*Task brief*:
Go through the following data and transcribe exactly the stretch of lines from the one holding "(DVE p=1, ACT" to the one holding "8. Does PE reach", both included.

▶

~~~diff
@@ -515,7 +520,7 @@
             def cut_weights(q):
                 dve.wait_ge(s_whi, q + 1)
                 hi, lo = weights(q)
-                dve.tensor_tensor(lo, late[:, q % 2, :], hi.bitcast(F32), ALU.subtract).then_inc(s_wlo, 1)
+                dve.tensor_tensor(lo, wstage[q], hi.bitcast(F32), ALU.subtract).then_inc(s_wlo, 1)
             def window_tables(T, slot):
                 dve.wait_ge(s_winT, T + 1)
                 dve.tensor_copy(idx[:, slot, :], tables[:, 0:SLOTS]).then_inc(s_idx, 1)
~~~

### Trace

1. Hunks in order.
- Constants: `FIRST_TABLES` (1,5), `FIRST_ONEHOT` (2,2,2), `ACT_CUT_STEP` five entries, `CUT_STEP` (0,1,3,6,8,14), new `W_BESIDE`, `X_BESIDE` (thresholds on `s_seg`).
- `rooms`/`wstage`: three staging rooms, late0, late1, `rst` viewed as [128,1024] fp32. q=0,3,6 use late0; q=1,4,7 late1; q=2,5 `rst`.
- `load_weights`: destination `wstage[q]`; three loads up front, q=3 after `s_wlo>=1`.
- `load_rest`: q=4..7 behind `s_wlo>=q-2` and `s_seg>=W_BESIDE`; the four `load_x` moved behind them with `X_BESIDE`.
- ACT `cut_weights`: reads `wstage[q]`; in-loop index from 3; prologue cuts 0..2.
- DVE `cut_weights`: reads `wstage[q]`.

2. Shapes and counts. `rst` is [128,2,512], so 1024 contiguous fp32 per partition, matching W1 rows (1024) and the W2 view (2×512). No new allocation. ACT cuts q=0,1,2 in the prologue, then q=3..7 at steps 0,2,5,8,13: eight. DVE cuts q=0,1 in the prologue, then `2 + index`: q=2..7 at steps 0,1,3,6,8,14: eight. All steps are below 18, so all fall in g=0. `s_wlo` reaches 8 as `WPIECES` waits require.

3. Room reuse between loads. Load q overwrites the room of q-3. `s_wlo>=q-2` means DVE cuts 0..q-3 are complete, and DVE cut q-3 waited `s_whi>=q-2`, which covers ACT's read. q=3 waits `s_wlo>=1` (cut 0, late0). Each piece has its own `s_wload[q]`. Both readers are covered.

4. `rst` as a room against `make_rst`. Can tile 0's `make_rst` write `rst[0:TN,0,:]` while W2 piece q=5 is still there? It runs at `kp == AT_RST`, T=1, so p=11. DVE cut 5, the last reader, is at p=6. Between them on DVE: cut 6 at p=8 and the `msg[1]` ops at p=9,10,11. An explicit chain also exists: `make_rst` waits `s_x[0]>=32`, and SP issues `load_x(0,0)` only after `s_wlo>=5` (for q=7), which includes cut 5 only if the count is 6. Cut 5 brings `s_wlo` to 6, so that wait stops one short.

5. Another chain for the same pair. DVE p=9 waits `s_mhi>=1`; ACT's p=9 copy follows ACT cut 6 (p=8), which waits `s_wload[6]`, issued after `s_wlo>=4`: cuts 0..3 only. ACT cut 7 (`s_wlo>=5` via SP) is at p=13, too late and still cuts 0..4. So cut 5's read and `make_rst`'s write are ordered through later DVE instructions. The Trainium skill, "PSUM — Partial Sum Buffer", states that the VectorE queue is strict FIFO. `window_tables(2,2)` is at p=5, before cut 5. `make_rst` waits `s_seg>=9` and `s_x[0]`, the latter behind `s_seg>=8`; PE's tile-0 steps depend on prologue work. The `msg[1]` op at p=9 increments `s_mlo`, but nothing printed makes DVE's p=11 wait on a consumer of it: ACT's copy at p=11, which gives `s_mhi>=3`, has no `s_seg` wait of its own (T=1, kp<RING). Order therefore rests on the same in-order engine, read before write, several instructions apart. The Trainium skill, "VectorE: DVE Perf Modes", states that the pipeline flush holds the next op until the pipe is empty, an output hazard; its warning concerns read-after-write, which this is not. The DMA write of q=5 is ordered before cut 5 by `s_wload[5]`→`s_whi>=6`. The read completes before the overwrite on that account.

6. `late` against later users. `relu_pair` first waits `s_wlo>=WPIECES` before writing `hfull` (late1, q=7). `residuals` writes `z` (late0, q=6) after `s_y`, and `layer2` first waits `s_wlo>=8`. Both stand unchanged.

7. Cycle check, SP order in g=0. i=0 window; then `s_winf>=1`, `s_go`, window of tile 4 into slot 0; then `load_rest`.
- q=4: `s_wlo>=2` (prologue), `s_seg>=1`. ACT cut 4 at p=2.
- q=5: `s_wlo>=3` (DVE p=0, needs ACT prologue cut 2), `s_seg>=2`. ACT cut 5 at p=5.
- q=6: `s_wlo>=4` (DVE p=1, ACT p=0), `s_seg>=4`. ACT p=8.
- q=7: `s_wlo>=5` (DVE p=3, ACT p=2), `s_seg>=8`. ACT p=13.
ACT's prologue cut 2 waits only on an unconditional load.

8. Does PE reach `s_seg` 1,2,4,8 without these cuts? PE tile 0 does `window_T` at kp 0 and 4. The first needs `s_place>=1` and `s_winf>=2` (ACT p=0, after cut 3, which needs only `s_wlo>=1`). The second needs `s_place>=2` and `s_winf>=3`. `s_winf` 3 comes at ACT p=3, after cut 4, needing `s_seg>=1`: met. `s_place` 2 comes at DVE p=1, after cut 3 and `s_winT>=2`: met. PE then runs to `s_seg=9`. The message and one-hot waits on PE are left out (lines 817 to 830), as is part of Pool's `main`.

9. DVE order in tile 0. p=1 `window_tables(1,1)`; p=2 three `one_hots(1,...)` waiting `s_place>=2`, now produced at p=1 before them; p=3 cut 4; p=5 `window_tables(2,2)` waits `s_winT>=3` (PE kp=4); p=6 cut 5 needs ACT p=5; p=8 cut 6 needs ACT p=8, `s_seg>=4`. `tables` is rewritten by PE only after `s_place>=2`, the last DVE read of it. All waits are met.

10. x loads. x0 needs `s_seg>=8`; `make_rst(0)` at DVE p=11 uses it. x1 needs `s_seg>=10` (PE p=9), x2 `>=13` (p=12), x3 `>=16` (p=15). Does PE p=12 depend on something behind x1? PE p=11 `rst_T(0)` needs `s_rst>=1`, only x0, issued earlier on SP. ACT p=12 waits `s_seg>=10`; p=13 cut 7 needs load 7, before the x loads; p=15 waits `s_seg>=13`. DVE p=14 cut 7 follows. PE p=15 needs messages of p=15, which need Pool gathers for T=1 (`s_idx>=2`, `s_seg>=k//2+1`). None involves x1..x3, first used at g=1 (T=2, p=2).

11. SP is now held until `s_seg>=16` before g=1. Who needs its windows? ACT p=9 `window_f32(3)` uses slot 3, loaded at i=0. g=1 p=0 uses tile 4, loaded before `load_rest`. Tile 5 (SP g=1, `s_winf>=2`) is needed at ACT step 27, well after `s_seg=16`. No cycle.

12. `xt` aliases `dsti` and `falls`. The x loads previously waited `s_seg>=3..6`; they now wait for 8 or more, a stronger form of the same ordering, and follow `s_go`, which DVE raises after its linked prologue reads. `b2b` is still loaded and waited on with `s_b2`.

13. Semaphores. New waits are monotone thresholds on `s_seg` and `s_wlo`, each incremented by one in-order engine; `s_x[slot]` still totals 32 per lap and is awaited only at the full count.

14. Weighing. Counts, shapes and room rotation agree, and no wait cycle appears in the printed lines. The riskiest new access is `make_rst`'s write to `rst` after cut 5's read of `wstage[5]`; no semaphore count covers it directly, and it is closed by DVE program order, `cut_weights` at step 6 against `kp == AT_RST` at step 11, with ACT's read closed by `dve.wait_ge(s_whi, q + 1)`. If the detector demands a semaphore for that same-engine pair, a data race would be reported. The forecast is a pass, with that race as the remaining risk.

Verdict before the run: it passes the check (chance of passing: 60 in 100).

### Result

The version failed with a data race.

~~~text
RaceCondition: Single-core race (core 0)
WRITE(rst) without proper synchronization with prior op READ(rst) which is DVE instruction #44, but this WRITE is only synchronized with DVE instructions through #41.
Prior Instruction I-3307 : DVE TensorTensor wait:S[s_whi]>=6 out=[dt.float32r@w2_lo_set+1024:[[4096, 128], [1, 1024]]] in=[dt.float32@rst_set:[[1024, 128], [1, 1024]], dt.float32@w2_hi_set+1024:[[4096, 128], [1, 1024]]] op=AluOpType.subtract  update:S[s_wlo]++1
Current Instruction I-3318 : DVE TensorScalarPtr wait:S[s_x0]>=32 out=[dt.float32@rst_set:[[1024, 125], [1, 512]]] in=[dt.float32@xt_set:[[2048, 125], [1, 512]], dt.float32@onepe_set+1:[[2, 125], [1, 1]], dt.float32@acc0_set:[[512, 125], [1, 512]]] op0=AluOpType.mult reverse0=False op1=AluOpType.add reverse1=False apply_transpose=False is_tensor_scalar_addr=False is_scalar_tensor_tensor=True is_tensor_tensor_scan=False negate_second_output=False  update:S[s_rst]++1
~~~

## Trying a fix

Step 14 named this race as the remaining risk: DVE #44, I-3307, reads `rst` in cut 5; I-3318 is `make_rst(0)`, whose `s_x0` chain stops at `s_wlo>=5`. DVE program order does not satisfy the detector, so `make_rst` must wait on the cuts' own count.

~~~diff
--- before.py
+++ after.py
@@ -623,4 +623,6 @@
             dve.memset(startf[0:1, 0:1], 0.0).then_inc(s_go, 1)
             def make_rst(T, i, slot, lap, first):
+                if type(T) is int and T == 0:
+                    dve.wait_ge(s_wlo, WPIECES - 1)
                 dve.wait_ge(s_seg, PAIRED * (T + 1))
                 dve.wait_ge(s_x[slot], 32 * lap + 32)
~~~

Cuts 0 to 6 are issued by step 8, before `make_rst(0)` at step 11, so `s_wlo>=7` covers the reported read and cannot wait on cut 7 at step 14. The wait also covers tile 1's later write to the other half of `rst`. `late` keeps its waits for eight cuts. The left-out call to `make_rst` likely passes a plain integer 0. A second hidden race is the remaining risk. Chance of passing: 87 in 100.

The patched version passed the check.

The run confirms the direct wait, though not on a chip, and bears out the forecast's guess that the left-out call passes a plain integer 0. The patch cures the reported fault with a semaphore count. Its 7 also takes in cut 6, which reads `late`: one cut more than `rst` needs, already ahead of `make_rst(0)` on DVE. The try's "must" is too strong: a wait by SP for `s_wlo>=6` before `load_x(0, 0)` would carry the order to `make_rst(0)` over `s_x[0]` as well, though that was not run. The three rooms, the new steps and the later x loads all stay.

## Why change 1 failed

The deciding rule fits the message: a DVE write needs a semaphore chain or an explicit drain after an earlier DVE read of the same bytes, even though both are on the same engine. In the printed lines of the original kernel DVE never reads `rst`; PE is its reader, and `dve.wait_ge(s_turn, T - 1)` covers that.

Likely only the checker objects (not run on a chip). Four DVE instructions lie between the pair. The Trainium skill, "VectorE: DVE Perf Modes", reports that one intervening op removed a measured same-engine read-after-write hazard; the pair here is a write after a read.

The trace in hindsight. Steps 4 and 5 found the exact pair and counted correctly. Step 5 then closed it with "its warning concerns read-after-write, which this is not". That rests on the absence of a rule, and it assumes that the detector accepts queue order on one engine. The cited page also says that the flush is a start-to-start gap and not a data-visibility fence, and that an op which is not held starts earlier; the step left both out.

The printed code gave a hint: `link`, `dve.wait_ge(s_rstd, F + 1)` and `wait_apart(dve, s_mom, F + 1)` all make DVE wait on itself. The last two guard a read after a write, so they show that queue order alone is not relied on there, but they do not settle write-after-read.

◀

*Your response*:
- q=6: `s_wlo>=4` (DVE p=1, ACT p=0), `s_seg>=4`. ACT p=8.
- q=7: `s_wlo>=5` (DVE p=3, ACT p=2), `s_seg>=8`. ACT p=13.
ACT's prologue cut 2 waits only on an unconditional load.

8. Does PE reach `s_seg` 1,2,4,8 without these cuts? PE tile 0 does `window_T` at kp 0 and 4. The first needs `s_place>=1` and `s_winf>=2` (ACT p=0, after cut 3, which needs only `s_wlo>=1`). The second needs `s_place>=2` and `s_winf>=3`. `s_winf` 3 comes at ACT p=3, after cut 4, needing `s_seg>=1`: met. `s_place` 2 comes at DVE p=1, after cut 3 and `s_winT>=2`: met. PE then runs to `s_seg=9`. The message and one-hot waits on PE are left out (lines 817 to 830), as is part of Pool's `main`.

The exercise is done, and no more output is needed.